3. Late convalescent phase: Incubation lasts for 14–15 days. Mental impairment, neurological symptoms, epilepsy, aberrant movements, and CNS damage were all present in the clinical picture.

• Mild anaemia, hyponatremia, and moderate leukocytosis are frequent clinical laboratory results.
• The usual ratio of CSF to plasma glucose and a mild to moderate pleocytosis with a preponderance of lymphocytic cells are present in cerebrospinal fluid (CSF).

Laboratory Diagnosis of Japanese Encephalitis (JE) Virus

• Specimens: CSF, Blood, Plasma, Serum, Tissue(rare)
• employing a JE virus-specific IgM-capture ELISA to detect JE virus-specific IgM in CSF or serum.
• Most patients can measure JE virus-specific IgM in their blood by 7 days after the start of their symptoms and in their CSF by 4 days.
• Plaque reduction neutralisation assays can be used to determine if neutralising antibodies specific for the JE virus are present and to distinguish them from cross-reacting antibodies from closely similar flaviviruses.
• To determine recent infection, there must be a larger than 4-fold increase in blood samples from the acute and convalescent phases that are specific for the JE virus.
• using immunohistochemistry or immunofluorescence to find the JE antigen in tissue.
• RT-PCR for JE virus genome detection in serum, plasma, blood, CSF, or tissue.

Treatment of Japanese Encephalitis (JE) Virus

• There is no specific antiviral treatment for JE.
• Therapy consists of supportive care and management of complications.

Prevention and Control of Japanese Encephalitis (JE) Virus

Vaccination

• Ixiaro, an inactivated JE vaccine generated from Vero cell culture, is the only JE vaccine that is approved and marketed in the United States.
• In other nations, inactivated and live attenuated JE vaccines are produced and utilised.
• The vaccination is given in a 2-dose series, with each dose given intramuscularly and spaced 28 days apart.
• At least a week before departure, the second dosage has to be administered.
• Children under the age of 3 receive a lower dosage than patients age 3 and up.
• Anyone aged 17 or older who received the vaccination more than a year ago and is still at risk of exposure may be advised to receive a booster dose. 
• Long-term travellers, frequent travellers, or expatriates who will be based in urban areas but are likely to travel to endemic rural or agricultural areas during a high-risk period of JE virus transmission should consider getting the JE vaccine.

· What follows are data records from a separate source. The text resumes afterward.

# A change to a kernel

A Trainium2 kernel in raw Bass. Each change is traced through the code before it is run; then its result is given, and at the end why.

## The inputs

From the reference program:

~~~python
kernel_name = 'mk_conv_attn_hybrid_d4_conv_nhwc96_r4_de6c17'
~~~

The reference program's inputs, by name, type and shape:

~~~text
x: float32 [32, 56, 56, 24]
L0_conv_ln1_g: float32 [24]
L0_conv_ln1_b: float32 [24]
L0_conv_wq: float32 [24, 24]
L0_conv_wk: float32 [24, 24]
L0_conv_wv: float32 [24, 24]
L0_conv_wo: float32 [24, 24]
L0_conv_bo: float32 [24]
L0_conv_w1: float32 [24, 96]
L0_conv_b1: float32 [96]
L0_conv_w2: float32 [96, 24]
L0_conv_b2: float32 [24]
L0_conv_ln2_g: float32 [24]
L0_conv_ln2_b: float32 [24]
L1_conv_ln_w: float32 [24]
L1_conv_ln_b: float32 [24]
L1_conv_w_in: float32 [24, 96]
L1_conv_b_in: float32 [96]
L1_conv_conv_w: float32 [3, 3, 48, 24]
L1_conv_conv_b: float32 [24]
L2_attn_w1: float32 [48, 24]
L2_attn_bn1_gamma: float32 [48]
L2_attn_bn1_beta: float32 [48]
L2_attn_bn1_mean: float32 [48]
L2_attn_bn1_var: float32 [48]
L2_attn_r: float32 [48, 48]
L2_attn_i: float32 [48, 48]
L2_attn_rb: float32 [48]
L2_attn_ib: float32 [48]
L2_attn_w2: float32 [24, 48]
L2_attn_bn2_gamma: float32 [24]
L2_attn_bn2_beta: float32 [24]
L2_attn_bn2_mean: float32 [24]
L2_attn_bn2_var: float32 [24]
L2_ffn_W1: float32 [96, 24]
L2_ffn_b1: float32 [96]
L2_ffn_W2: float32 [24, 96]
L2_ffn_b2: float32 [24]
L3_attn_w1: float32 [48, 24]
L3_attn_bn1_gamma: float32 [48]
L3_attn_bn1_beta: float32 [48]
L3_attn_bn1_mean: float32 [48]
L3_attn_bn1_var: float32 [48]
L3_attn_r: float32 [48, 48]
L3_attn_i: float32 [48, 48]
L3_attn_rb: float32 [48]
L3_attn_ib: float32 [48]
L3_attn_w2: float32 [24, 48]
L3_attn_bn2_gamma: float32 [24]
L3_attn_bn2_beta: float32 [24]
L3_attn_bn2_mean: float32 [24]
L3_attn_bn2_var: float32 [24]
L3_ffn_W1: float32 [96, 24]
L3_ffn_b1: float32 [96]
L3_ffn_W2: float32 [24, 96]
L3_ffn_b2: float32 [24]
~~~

These travellers include those who plan to spend less than one month in endemic areas during the JE virus transmission season.
• early discovery and treatment of cases.
• mosquitoes in rice fields utilising larvicides, pesticides, and environmentally friendly techniques like making neem cakes and raising larval fish.
• Control of vectors involves removing larval breeding grounds, reducing human-mosquito interaction by donning clothes designed to prevent mosquito bites, and eliminating adult mosquitoes.